Sunday, August 5, 2012

A letter to my baby

To my dearest McKinley Joy,

Wow, what a year it has been! I remember the day I went into labor with you like it was yesterday.  To be honest, it started out a very bad day and I really didn't pay attention to the contractions I was having because I was just so wrapped up in that very bad day.  I didn't really start paying attention to those contractions until they were about 3 minutes apart.  Even then, I didn't think you were coming...I mean I was only 35 weeks!  I still had five weeks to prepare for you.  Well, you were ready and you weren't waiting for any due date.  


I know it sounds ridiculous, but I wondered how I would love another little girl as much as I already loved Rosie, but that fear was quickly put to rest, the moment I saw your sweet little face.  I fell hard.  You were no bigger than a minute, but I could already tell you had a huge personality.   

From the start, I've felt like you get me.  Our humors seem to be exactly the same.  Even at such a young age, you will catch my eye and just smile at me like we were both just privy to some hilarious inside joke.  I love it!

I love your smile, your big infectious laughter, your nothing's gonna stop me attitude.  You aren't scared of anything and, as scary as that is for me, it also makes me very proud.  I can't wait to see you grow up, although I want nothing more than to keep you as my little baby forever.  I can only imagine the crazy hilarious things that are going to come out of that mouth of yours as you start talking more.  I crack up at you all the time and you don't even talk!  Between you and your sis, I'm don't know if I'll ever stop laughing.

Now, I have to admit, you do keep me on my toes.  You are ALWAYS on the go.  I mean always!  Sometimes I wish you would just slow down for a few seconds!  I don't think I've ever been as tired in all my life, since you entered it, but you are so worth it.  I'm actually a little sad to think I won't be nursing you much longer.  That's really been a bonding time for us, and really the only time you are still.  Yes, I will miss those precious moments.  The only thing I wish I could change about you, is your need to put everything, no matter how disgusting in your mouth.  It's really gross, kid.  Really, really gross.

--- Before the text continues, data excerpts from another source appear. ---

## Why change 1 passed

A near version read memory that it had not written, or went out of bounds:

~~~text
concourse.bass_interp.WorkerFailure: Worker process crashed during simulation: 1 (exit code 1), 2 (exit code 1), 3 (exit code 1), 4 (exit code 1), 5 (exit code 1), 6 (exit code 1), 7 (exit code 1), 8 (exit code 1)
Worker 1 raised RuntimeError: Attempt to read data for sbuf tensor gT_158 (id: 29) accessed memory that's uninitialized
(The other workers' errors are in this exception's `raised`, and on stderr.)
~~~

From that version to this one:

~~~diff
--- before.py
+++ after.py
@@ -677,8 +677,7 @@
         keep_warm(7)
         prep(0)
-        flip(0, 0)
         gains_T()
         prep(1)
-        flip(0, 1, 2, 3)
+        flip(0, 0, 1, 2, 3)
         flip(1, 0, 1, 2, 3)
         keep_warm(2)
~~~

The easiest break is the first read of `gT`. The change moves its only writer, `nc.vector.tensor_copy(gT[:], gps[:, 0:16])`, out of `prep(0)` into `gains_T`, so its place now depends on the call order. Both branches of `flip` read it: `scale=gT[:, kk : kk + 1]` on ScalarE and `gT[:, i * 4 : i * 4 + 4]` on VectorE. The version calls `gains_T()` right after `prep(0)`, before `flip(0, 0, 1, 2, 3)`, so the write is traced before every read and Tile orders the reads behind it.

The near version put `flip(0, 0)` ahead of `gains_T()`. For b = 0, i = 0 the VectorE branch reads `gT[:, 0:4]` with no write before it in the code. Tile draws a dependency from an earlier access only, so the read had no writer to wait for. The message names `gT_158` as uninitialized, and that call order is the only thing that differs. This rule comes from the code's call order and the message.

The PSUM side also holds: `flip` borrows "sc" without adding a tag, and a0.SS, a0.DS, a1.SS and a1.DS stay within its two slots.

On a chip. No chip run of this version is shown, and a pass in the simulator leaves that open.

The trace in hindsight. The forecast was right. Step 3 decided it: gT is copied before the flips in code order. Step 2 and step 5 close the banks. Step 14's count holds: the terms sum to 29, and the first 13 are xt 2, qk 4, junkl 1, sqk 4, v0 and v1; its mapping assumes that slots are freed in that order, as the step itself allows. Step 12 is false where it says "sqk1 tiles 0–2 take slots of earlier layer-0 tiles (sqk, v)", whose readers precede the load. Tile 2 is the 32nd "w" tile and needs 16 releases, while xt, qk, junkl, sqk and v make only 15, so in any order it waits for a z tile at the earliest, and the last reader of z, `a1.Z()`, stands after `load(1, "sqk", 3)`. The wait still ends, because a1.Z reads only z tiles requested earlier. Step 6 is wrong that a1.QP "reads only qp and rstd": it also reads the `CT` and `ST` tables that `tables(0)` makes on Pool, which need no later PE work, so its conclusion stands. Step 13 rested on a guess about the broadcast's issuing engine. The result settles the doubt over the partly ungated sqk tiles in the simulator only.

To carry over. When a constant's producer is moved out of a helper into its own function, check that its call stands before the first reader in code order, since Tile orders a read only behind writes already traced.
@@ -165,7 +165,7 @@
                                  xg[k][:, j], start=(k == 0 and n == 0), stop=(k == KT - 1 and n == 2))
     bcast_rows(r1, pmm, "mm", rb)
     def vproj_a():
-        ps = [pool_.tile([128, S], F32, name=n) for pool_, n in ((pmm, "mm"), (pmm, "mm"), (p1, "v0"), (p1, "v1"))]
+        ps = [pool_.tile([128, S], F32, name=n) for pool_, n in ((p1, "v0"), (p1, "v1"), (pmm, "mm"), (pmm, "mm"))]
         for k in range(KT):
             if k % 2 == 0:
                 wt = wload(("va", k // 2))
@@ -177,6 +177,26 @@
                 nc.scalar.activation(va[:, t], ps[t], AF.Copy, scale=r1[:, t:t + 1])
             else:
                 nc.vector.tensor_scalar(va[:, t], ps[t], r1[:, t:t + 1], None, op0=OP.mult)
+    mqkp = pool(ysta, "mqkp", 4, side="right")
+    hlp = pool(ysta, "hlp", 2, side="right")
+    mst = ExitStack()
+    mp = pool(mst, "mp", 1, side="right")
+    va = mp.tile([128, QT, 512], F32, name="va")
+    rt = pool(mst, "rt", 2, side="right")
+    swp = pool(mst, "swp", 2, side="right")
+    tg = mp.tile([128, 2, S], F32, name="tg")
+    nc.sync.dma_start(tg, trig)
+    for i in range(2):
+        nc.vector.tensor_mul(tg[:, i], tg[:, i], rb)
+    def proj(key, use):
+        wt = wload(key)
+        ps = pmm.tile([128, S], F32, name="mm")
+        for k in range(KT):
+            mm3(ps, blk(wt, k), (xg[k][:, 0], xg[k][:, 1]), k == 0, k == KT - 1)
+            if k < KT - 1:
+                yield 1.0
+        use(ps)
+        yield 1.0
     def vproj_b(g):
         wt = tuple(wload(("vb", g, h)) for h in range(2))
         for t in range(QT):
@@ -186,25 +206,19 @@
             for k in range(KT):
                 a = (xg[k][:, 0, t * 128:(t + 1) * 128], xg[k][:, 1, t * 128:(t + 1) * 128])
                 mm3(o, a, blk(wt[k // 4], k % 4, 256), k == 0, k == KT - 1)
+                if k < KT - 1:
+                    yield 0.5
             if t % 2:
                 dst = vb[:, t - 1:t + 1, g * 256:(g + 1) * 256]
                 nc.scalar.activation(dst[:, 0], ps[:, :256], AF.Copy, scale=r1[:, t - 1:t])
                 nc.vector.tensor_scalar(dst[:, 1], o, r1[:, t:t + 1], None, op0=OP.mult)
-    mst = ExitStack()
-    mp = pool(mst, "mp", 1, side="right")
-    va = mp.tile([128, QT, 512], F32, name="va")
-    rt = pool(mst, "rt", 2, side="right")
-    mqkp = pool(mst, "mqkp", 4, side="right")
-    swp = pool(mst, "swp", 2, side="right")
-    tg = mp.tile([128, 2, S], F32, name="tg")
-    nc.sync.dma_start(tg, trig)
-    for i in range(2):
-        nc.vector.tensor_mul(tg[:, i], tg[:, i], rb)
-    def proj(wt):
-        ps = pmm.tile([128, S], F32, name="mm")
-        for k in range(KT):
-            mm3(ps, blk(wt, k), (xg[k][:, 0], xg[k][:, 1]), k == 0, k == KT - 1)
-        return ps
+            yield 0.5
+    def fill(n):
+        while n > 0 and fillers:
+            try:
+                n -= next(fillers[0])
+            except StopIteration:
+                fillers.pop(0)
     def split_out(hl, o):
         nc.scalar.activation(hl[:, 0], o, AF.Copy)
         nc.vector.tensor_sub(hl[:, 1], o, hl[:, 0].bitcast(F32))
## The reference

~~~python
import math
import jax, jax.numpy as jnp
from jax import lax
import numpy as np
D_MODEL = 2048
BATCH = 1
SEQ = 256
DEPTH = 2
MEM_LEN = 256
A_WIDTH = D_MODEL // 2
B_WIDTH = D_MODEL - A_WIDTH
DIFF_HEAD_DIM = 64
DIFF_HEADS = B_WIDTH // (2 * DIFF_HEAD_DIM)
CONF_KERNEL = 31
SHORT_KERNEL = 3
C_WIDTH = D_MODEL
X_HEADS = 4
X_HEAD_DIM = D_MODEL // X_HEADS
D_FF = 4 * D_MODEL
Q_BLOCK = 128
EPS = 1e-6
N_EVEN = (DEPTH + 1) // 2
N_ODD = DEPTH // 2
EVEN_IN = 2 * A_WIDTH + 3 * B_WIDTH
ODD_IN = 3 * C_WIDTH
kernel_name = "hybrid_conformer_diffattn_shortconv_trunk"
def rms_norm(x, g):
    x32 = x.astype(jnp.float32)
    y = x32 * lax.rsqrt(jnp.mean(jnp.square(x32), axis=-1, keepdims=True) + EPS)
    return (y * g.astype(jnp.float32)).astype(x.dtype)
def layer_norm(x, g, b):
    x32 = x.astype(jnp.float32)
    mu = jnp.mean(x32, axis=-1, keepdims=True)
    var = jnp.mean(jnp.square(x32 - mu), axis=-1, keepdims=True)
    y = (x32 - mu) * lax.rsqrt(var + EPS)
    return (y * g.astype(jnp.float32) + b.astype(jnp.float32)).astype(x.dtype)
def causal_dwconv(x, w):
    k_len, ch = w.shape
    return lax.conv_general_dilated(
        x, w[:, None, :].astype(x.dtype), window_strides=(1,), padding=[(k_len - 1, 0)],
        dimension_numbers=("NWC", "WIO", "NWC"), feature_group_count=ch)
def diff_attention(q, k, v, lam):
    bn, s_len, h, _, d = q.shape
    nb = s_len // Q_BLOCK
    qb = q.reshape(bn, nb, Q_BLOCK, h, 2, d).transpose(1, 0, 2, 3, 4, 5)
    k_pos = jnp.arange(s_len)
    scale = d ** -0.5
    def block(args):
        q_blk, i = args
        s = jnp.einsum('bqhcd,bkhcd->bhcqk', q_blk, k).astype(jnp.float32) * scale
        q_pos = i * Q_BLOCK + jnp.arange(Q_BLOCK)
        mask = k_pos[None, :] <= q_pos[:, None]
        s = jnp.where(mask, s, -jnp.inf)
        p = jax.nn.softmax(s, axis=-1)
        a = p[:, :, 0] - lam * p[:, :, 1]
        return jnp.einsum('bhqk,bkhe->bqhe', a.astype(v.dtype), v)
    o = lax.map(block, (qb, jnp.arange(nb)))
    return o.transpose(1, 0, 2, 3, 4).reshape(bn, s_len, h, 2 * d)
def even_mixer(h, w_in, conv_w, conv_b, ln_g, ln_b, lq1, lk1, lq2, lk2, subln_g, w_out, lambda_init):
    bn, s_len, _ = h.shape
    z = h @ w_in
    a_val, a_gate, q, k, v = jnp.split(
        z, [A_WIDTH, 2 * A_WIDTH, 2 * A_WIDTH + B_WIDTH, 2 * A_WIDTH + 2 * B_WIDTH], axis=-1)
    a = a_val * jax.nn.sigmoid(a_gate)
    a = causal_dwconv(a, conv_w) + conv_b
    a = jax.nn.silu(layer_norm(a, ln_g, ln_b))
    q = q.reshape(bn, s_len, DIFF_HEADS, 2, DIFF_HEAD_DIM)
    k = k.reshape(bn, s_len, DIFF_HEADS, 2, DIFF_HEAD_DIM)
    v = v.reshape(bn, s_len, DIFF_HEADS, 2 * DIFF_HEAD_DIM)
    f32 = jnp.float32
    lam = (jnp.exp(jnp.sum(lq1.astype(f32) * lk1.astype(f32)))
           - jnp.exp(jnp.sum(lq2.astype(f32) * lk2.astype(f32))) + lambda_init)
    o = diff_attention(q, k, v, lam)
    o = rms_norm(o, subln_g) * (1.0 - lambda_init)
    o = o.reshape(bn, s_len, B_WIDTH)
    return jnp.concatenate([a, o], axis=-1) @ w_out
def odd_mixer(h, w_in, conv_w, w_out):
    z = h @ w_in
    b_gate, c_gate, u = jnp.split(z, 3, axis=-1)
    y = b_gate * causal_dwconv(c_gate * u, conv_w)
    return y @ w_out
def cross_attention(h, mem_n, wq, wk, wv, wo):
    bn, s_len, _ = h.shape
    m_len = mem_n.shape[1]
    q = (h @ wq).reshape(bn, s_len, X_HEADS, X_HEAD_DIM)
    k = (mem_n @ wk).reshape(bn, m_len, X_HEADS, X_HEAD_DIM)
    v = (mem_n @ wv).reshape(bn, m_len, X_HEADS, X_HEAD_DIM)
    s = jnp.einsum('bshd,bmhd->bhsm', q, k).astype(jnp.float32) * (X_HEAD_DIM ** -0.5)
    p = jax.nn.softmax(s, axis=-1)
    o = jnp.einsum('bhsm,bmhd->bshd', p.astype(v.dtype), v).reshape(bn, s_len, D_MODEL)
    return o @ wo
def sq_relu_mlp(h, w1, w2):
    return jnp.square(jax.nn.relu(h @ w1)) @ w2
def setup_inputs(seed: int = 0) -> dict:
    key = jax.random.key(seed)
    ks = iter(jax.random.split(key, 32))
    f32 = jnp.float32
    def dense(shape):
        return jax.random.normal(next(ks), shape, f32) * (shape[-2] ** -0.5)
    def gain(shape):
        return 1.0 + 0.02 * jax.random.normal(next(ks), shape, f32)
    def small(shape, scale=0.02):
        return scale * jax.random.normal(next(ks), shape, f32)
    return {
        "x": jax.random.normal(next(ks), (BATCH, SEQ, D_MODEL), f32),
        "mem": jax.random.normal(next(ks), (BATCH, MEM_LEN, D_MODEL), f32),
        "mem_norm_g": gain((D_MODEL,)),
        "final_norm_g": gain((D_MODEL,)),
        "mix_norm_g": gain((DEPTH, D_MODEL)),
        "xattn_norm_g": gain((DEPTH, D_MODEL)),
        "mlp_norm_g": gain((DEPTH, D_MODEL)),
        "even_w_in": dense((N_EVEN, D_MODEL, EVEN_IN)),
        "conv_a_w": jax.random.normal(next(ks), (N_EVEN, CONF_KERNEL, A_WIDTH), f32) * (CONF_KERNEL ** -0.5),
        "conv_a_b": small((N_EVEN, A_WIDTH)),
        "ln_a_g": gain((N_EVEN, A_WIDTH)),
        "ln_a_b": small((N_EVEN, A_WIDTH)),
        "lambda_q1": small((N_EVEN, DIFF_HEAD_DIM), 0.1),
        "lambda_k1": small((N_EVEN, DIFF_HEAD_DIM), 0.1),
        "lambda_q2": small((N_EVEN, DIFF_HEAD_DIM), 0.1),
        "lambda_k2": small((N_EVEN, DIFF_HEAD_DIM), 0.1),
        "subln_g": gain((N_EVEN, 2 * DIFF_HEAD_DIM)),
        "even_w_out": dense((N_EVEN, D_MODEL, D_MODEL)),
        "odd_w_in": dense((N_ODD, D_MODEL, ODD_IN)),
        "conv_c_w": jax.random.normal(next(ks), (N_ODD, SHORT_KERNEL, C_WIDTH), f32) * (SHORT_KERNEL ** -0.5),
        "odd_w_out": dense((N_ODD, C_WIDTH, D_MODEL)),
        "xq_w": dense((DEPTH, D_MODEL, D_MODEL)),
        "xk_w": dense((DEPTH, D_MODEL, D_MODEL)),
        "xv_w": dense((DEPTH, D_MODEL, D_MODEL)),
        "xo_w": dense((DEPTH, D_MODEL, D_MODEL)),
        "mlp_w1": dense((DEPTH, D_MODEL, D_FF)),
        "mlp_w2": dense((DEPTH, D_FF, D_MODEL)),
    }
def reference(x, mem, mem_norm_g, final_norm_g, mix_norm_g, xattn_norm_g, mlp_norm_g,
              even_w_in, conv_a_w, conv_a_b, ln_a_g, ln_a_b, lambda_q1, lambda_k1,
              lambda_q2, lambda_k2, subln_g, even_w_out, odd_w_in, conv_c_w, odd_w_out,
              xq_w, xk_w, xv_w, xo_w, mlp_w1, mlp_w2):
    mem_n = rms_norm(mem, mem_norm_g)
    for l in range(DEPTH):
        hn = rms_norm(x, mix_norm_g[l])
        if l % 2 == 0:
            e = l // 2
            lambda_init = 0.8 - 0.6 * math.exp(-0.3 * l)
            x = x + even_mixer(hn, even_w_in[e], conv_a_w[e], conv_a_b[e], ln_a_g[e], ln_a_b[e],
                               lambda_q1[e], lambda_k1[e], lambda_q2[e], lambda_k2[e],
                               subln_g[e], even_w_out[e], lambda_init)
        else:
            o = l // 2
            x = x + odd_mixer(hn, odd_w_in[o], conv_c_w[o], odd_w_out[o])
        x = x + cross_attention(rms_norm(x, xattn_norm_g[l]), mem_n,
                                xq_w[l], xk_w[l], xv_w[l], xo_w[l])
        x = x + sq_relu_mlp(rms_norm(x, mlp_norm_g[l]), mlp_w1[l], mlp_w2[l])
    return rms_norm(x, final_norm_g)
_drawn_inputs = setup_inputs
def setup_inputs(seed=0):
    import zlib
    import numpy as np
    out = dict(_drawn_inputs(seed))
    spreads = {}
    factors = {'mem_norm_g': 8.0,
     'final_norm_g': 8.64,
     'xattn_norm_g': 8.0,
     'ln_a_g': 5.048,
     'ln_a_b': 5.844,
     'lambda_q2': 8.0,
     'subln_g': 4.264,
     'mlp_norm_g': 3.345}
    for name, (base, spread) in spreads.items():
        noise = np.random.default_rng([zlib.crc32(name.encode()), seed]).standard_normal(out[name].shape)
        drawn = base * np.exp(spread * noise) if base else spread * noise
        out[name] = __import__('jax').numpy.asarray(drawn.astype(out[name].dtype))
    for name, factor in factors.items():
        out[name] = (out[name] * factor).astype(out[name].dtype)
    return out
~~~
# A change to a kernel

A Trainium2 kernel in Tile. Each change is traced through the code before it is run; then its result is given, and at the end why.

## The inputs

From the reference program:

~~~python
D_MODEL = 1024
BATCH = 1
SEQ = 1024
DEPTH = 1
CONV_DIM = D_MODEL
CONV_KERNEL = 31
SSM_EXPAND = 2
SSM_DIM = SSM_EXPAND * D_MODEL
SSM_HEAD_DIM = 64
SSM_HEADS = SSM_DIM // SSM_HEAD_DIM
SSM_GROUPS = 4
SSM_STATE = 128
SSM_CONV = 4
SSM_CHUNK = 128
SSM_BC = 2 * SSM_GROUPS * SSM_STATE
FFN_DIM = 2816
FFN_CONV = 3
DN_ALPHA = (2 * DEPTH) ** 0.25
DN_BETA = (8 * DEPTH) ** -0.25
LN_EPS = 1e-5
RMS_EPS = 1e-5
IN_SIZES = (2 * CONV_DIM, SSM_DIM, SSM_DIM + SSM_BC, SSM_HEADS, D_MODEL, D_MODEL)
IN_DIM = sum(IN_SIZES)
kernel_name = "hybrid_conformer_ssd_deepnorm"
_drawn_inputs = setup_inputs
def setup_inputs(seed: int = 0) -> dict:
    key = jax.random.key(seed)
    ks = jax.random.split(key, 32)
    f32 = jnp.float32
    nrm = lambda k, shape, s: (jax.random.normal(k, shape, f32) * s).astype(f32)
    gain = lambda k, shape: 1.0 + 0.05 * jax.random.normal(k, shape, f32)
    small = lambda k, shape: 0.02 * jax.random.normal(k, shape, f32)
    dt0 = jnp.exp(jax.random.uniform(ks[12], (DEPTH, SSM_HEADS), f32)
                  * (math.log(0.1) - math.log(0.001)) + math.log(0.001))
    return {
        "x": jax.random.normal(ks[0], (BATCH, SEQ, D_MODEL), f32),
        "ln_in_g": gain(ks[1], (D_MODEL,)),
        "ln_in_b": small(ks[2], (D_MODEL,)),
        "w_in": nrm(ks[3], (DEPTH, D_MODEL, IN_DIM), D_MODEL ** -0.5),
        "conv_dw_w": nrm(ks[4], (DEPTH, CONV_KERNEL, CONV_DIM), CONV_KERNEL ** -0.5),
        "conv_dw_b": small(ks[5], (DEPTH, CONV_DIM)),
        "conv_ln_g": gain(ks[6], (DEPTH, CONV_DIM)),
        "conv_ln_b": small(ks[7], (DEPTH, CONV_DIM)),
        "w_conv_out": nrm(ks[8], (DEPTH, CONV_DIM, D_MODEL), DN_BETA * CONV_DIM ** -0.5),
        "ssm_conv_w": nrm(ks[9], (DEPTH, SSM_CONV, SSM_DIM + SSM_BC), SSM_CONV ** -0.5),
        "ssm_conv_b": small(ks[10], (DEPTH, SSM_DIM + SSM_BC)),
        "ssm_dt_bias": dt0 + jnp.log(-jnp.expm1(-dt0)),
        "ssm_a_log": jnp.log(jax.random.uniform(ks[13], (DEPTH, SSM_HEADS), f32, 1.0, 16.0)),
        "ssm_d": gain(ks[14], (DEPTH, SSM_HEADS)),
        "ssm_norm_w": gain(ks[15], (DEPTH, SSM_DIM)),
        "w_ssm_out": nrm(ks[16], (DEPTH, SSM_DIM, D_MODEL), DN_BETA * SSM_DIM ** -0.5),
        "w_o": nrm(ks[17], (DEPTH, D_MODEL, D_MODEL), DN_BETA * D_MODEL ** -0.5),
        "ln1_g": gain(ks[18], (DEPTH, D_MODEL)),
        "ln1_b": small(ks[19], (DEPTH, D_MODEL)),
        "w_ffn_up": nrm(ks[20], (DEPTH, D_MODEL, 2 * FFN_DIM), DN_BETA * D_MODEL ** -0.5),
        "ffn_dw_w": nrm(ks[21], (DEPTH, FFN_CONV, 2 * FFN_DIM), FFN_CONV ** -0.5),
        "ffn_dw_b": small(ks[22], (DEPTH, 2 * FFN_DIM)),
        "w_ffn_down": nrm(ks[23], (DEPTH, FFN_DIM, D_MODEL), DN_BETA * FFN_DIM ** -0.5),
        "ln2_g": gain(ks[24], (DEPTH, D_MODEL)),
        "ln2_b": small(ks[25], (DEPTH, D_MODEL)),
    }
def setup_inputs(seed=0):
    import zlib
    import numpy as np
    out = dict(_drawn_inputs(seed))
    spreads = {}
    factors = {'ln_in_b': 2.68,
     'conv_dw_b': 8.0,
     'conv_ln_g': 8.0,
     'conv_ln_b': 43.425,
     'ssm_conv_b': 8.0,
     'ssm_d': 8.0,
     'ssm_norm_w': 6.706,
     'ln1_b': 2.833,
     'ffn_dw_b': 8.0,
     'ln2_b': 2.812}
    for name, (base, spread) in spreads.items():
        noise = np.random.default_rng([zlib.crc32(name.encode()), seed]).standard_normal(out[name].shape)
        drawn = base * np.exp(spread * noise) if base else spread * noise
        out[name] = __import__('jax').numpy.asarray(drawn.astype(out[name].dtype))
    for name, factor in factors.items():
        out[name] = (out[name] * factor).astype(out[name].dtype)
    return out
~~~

It makes me beyond happy the way you ADORE your sister.  You think she's the greatest.   It's so sweet to see you try and copy her.  I love to watch you roll around with her and kiss all over her.  The smile you get when she plays with you is priceless.  I pray that you will always be best friends.




Kiki, thank you for making my heart so full.  Thank you for being my second little sidekick.  Thank you for teaching me patience and making me smile even when I'm exhausted.

Happy First Birthday, little poot.  I love you more than you will ever know...always have, always will.